What is required - For each line of the data below that contains "becomes", return that line.

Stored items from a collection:
+ + +
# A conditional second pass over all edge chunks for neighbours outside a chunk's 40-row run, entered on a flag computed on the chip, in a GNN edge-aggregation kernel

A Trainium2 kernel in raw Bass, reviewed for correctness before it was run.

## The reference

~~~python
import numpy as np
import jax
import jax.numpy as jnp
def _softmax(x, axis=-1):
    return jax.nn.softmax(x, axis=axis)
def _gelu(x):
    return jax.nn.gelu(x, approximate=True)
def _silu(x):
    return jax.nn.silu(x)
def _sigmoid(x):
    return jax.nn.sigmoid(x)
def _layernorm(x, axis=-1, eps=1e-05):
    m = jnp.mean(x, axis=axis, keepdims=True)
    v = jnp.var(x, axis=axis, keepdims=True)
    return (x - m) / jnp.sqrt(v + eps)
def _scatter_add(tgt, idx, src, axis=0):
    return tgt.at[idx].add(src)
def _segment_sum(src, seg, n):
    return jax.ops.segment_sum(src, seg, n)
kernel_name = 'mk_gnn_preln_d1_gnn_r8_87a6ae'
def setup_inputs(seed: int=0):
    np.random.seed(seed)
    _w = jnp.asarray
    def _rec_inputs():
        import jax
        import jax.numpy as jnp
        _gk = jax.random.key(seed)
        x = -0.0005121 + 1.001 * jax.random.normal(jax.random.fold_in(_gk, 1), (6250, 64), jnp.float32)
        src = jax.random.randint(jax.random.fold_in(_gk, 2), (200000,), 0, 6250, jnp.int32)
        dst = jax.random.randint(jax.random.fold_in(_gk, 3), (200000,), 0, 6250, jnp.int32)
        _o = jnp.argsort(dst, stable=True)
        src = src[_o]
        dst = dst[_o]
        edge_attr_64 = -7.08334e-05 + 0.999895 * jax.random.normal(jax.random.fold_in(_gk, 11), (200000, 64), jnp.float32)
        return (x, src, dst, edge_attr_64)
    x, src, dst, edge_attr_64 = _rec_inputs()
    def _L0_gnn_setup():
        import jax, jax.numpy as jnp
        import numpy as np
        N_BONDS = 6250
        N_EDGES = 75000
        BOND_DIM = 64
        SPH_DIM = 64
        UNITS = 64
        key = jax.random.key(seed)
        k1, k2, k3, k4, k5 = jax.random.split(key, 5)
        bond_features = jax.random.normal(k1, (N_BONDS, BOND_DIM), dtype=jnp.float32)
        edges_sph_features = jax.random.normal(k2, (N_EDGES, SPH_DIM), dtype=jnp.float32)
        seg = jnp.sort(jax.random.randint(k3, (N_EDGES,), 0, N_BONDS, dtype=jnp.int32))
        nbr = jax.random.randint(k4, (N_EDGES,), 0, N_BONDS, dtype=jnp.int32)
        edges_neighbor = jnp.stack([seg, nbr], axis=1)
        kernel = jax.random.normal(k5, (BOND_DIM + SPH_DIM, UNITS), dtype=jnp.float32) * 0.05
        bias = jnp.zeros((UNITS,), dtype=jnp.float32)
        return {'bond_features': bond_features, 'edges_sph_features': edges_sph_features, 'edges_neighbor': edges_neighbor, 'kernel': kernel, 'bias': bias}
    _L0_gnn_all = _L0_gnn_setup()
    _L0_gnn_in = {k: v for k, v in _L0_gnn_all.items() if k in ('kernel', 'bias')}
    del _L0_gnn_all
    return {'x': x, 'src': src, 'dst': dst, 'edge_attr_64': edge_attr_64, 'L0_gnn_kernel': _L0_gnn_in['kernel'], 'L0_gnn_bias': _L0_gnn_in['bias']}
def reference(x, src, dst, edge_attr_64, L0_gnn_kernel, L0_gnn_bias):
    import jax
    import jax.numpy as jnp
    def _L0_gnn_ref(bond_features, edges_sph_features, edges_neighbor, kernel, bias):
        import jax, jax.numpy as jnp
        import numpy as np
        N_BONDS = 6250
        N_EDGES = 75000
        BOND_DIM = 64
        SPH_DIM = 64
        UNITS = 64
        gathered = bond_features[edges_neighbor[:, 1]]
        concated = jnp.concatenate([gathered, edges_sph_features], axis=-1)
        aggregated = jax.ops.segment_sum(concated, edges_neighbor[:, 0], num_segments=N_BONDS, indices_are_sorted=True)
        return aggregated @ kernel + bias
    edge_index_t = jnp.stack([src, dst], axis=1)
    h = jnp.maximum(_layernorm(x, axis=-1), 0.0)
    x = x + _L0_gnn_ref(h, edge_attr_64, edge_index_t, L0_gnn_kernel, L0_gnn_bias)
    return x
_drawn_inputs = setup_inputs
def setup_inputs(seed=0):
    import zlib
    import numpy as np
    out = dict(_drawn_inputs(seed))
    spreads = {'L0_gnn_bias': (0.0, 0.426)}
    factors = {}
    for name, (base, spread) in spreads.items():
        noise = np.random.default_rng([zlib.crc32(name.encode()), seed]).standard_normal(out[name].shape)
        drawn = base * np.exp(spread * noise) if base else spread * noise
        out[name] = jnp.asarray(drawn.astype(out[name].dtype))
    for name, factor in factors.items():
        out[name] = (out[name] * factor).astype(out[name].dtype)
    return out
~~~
+ + +
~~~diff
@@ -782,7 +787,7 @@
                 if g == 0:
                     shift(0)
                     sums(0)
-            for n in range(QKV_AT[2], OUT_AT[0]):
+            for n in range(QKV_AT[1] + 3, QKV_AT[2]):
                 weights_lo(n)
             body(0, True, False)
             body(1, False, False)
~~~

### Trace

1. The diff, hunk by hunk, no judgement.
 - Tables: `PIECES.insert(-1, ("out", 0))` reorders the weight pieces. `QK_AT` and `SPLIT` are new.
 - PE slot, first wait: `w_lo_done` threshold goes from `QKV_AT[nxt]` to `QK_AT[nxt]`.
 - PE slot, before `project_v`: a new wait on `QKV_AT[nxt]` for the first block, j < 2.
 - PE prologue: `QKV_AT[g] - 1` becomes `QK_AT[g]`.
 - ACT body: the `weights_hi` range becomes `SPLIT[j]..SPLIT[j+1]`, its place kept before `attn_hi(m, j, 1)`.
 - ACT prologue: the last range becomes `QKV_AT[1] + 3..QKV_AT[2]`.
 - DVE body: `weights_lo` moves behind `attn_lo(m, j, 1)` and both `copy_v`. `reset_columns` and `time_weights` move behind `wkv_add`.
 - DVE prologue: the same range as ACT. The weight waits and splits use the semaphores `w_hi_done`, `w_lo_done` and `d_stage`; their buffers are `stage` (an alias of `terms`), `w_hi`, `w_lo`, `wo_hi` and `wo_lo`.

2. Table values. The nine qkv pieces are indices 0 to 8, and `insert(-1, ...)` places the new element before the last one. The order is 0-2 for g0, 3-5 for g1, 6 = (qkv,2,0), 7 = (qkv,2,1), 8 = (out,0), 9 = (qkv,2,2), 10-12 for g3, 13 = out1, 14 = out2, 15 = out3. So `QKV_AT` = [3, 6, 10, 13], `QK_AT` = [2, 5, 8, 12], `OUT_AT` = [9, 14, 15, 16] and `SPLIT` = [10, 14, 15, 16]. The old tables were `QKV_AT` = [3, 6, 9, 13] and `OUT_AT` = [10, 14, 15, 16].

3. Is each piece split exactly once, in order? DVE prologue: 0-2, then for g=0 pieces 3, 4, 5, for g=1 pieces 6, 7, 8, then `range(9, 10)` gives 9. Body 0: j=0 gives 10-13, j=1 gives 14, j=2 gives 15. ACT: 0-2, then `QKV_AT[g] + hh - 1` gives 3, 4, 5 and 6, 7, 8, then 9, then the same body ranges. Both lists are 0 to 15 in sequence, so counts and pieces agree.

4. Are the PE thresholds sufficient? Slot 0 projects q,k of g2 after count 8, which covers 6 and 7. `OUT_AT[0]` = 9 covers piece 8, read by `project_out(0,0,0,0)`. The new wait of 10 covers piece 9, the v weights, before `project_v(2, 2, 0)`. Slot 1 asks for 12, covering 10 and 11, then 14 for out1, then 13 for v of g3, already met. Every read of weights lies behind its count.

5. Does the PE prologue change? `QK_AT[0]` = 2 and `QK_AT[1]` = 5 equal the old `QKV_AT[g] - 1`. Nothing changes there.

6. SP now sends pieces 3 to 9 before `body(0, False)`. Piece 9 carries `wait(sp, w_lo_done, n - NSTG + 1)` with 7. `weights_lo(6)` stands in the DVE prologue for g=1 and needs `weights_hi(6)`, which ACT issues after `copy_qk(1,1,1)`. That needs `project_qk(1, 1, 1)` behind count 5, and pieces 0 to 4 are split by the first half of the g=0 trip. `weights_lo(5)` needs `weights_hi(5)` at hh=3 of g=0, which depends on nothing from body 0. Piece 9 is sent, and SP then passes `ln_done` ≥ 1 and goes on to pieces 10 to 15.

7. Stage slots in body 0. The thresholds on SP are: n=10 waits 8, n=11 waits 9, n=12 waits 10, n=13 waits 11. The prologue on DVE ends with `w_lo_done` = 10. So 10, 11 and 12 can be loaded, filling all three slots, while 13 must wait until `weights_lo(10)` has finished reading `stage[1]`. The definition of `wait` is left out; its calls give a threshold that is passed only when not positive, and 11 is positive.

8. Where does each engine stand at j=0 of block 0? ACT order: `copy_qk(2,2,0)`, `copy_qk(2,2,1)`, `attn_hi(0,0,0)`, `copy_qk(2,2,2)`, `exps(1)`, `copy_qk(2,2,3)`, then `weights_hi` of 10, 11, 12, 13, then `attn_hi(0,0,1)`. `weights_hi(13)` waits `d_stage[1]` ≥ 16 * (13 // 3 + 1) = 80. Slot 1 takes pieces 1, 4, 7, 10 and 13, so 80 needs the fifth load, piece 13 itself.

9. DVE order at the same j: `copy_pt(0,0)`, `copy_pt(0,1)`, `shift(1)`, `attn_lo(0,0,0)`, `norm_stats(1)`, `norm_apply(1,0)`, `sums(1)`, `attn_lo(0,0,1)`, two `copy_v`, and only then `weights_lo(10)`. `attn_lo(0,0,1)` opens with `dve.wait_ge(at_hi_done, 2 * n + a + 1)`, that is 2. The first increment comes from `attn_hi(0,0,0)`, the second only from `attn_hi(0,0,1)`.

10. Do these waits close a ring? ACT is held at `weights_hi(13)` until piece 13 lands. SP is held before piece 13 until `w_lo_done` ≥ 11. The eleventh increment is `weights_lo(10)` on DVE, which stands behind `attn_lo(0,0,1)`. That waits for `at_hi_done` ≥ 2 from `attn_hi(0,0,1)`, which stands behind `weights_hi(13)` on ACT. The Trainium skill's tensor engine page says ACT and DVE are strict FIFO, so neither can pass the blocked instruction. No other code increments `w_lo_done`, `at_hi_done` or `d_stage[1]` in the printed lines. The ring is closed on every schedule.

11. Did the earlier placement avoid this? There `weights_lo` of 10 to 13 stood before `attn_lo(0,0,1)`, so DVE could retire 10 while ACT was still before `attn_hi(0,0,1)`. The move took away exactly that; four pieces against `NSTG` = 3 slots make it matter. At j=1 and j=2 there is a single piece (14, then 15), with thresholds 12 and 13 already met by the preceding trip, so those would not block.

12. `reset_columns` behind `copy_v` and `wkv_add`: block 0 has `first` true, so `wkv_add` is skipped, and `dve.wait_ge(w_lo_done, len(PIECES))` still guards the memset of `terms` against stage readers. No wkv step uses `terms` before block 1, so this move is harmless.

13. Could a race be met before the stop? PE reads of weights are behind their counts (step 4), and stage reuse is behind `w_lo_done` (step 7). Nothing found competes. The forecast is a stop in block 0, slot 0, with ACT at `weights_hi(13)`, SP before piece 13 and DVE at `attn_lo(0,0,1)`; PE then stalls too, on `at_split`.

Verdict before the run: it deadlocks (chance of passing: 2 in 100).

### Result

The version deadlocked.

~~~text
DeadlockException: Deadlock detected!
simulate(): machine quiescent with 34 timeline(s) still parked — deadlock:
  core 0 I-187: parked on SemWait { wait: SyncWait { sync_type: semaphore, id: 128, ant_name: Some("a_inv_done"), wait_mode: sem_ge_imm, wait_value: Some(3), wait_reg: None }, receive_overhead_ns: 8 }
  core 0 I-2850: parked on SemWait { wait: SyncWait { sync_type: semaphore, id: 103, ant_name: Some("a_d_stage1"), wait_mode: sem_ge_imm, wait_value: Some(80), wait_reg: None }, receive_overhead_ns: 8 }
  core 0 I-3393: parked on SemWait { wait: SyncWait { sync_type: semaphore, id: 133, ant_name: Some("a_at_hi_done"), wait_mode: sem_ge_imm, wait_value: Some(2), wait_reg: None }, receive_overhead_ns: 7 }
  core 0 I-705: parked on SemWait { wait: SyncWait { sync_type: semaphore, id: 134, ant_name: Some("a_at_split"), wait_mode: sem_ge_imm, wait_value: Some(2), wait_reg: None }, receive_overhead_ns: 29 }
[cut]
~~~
+ + +
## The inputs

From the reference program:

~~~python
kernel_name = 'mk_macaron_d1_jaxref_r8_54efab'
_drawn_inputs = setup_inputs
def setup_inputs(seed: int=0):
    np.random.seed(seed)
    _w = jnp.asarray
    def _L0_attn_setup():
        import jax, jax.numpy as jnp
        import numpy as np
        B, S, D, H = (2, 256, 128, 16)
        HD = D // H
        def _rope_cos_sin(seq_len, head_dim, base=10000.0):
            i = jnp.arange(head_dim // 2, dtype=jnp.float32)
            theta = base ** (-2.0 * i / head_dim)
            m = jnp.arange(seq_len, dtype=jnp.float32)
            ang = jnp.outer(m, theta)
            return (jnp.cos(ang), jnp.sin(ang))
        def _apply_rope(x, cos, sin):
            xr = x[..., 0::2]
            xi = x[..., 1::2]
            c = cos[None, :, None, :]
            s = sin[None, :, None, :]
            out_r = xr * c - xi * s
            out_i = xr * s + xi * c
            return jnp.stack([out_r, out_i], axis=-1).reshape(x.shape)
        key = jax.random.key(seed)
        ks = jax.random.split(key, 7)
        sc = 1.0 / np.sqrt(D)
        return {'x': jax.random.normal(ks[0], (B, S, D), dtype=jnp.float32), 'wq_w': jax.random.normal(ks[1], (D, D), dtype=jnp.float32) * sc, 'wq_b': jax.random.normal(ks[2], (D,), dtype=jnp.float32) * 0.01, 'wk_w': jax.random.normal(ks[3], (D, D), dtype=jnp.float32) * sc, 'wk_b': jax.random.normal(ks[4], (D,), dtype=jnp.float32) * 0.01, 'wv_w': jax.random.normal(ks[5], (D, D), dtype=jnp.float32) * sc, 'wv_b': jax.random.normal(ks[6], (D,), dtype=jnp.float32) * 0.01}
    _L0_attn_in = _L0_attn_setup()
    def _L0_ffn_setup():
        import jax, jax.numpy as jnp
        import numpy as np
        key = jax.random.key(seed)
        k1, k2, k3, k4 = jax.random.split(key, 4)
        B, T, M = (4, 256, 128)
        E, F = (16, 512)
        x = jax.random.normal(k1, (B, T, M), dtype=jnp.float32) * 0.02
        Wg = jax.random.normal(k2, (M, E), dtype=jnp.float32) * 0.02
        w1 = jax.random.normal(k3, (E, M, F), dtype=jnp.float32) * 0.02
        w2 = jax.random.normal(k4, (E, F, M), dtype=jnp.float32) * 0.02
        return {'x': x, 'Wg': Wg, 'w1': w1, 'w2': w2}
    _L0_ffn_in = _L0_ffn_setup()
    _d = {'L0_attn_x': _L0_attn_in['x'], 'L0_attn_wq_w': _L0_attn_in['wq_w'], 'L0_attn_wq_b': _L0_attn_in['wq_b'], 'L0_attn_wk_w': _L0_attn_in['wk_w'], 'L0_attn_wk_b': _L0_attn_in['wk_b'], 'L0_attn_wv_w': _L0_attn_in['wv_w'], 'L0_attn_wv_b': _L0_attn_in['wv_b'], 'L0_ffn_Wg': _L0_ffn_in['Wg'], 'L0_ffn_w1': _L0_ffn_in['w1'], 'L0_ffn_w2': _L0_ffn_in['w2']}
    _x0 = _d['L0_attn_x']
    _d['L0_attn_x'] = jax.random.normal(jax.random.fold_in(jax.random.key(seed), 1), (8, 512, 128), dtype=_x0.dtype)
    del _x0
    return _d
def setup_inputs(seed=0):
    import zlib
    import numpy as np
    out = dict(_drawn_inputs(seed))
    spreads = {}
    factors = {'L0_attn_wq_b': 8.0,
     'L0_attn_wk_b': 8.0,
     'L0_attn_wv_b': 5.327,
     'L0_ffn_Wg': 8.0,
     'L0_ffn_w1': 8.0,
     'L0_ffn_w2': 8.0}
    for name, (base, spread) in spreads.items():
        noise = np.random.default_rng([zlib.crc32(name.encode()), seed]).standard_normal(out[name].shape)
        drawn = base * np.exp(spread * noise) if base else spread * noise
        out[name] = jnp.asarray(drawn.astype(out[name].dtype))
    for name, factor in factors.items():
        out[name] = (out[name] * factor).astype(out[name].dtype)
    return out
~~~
+ + +
Response to the task -
 - PE prologue: `QKV_AT[g] - 1` becomes `QK_AT[g]`.
 - ACT body: the `weights_hi` range becomes `SPLIT[j]..SPLIT[j+1]`, its place kept before `attn_hi(m, j, 1)`.
 - ACT prologue: the last range becomes `QKV_AT[1] + 3..QKV_AT[2]`.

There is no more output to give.